Step 5: Structured Outputs
When you want the final answer back as typed data rather than prose, response_format with a JSON schema gives you output that conforms to the schema you define. OpenAI's Structured Outputs feature pairs nicely with Pydantic:
# structured_outputs.py
from pydantic import BaseModel
class FlightSearchResult(BaseModel):
flights: list
cheapest_price: float
fastest_duration: int
recommendations: list[str]
response = client.chat.completions.create(
model="gpt-5.5",
messages=[{
"role": "user",
"content": "Search flights NYC to LA tomorrow and summarise"
}],
response_format={
"type": "json_schema",
"json_schema": {
"name": "flight_result",
"schema": FlightSearchResult.model_json_schema()
}
}
)
result = FlightSearchResult.model_validate_json(
response.choices[0].message.content
)
print(result.cheapest_price) # Typed accessOne constraint the launch coverage glossed over: OpenAI's docs state Structured Outputs via response_format is not compatible with parallel function calls. So you cannot have the model fire several tools at once and also force the final message into a JSON schema in the same call. Plan your agent so the parallel tool phase and the structured-output phase happen in separate steps.
Do/Don't
| Do | Don't |
|---|---|
| Define clear descriptions for each tool parameter | Leave parameters without descriptions |
| Handle tool errors and return them to the model | Swallow errors silently |
| Use strict mode for production | Skip strict mode and get schema violations |
| Set max_iterations to prevent infinite loops | Let agents run without iteration limits |
| Validate all tool outputs before sending to model | Pass raw exception traces directly |
Cost Comparison
| Feature | GPT-5.5 | GPT-5.5 Instant | Claude Sonnet 4.6 |
|---|---|---|---|
| Function calling | Native parallel | Basic | Good |
| Cost per 1M input | $5.00 | see note | $3.00 |
| Context | ~1M (400K in Codex) | ~1M | 1M |
| Strict mode | Yes | No | See note |
A few corrections to numbers that get repeated without checking.
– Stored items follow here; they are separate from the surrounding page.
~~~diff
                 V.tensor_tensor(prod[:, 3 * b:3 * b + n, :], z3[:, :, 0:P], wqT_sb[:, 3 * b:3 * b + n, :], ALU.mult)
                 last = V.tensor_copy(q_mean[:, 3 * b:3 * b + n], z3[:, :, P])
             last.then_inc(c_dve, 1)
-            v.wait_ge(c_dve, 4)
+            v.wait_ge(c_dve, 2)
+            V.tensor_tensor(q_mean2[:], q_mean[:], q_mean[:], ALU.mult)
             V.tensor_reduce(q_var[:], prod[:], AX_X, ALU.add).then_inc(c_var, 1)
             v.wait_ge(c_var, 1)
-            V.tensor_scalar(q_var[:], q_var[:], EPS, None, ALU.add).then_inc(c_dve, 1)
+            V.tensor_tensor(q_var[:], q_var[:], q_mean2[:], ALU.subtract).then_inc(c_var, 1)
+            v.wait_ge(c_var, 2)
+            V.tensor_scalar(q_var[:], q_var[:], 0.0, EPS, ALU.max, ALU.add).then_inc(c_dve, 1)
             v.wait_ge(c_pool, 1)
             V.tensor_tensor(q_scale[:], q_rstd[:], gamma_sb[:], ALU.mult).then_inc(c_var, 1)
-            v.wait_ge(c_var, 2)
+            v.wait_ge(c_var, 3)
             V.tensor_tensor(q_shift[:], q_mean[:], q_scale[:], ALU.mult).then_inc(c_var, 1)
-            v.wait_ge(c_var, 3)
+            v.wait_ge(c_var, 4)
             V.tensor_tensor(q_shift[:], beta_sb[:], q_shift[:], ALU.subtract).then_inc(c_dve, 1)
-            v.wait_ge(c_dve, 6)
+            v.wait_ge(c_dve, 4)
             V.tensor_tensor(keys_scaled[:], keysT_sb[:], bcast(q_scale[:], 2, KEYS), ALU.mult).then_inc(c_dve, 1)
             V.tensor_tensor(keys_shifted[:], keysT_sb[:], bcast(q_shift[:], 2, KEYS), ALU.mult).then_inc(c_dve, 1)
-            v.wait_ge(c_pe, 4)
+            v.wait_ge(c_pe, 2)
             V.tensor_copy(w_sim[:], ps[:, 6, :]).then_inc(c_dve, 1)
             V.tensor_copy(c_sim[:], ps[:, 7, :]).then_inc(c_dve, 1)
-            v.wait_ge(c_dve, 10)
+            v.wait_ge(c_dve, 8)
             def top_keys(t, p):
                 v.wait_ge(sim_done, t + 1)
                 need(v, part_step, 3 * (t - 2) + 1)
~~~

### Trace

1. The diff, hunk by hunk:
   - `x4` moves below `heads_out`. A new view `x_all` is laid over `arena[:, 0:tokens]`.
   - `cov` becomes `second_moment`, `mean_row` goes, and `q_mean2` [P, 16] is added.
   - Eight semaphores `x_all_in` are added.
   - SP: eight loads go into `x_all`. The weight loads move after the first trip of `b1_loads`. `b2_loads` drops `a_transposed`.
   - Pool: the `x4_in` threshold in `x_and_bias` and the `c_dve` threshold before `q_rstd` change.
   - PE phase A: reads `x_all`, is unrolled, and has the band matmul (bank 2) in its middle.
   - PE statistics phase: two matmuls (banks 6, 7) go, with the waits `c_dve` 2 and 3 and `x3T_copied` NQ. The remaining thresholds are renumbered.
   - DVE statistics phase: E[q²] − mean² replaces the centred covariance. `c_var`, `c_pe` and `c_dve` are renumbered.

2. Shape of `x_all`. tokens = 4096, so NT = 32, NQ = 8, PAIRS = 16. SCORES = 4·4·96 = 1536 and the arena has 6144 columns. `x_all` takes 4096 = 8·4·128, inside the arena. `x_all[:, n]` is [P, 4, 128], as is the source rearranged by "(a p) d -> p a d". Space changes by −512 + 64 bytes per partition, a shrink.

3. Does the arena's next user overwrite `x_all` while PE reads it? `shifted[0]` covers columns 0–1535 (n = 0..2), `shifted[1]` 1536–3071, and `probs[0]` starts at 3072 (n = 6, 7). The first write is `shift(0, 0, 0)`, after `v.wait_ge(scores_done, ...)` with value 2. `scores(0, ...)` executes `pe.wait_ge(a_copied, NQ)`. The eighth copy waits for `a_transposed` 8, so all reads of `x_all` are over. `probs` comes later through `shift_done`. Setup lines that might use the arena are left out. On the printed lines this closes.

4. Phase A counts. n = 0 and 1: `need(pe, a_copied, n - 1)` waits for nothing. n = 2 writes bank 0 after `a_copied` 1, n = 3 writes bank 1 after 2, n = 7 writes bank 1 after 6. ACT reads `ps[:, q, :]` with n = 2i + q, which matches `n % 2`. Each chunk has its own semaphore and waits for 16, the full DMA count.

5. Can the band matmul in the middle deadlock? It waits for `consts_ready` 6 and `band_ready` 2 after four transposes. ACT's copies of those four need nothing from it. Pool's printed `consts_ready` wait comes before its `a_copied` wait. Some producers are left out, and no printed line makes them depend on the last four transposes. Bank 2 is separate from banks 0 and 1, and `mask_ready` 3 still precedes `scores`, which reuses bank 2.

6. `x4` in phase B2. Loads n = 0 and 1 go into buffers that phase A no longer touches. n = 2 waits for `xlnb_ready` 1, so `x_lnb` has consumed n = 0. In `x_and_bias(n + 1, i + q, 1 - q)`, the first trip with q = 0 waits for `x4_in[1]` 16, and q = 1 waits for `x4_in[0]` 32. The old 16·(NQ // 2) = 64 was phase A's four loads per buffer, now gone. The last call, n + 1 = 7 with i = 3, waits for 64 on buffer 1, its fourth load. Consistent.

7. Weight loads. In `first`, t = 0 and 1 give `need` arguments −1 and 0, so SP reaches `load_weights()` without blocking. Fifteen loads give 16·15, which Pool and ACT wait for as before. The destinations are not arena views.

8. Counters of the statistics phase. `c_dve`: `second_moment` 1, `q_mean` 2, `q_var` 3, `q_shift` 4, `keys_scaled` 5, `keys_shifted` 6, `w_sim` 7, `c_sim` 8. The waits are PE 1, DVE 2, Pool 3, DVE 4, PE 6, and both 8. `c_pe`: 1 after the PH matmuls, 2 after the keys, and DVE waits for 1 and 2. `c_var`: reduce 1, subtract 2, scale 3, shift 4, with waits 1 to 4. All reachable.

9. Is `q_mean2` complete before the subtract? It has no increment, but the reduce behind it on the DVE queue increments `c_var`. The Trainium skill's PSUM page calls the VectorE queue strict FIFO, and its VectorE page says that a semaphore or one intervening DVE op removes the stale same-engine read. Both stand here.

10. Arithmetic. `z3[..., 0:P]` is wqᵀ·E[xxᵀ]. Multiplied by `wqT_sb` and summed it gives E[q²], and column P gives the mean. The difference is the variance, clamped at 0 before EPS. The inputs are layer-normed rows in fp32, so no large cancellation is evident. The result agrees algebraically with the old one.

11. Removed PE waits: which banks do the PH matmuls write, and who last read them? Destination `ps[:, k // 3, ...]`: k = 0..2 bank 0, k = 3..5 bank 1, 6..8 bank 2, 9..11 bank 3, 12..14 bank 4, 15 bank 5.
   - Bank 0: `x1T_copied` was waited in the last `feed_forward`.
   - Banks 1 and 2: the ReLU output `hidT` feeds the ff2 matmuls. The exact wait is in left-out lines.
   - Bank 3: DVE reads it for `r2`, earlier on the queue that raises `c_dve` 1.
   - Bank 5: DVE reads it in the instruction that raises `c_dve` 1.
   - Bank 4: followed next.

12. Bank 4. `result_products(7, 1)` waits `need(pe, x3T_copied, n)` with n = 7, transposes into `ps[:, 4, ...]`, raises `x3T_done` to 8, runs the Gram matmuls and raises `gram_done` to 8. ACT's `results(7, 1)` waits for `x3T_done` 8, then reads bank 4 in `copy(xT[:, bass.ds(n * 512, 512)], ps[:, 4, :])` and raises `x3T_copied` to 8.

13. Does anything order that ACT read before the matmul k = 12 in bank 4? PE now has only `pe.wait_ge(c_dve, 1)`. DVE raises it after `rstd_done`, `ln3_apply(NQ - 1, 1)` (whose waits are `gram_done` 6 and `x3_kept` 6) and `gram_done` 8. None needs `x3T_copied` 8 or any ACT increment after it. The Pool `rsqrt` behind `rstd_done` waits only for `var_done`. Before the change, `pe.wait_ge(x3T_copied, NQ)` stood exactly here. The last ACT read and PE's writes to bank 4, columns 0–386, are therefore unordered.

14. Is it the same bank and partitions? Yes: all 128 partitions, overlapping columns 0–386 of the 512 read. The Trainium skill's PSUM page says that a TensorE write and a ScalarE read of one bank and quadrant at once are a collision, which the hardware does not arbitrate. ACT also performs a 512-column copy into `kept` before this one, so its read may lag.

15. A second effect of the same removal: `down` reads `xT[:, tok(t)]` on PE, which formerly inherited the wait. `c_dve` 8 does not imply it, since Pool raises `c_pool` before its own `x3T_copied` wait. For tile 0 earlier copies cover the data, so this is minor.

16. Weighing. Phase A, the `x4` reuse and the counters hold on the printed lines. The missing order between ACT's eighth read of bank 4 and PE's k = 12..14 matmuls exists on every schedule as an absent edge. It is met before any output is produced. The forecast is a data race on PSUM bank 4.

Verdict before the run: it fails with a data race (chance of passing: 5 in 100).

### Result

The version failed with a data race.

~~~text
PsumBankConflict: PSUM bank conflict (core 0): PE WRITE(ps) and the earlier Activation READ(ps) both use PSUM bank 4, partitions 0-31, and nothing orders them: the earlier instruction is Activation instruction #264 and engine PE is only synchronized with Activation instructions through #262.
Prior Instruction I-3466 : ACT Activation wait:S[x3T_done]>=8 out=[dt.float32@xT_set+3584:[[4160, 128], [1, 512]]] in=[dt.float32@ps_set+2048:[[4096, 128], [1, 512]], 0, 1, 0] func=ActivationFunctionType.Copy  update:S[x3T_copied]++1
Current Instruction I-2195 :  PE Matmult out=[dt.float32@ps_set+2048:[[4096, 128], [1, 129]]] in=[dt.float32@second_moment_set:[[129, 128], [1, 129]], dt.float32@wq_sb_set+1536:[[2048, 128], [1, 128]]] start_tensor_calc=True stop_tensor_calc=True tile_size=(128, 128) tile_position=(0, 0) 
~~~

GPT-5.5 Instant is real, it became the default ChatGPT model on 5 May 2026, but the often-quoted $0.50 input price does not hold up: llm-stats lists Instant at the same $5/$30 as GPT-5.5, so treat any cheaper figure as unconfirmed. On context, the 400K number is the limit when GPT-5.5 runs inside Codex; the general API window is closer to 1M (llm-stats). And the "strict mode: No" mark against Claude Sonnet 4.6 is an oversimplification, Anthropic's tool use supports structured, schema-style output even if it does not carry the exact strict: true flag, so don't read that column as a hard capability gap. Sonnet 4.6 is confirmed at $3 input per million with a 1M-token context.
Conclusion
GPT-5.5's function calling is genuinely strong, and for tool-heavy agent work it is a sensible default. Parallel calls cut round trips, strict mode keeps malformed arguments out of your code, and returning errors into the loop lets the model recover instead of stalling. Whether it is the single most capable model for function calling is the kind of claim every vendor makes at launch; Anthropic's Sonnet and Opus models rate highly on the same workloads, so benchmark it against your own use case before committing. The $5/$30 pricing earns its keep when tool-calling accuracy is what your users feel. Turn on strict mode, always hand errors back to the model, cap your iterations, and remember that structured outputs and parallel calls do not mix in a single request.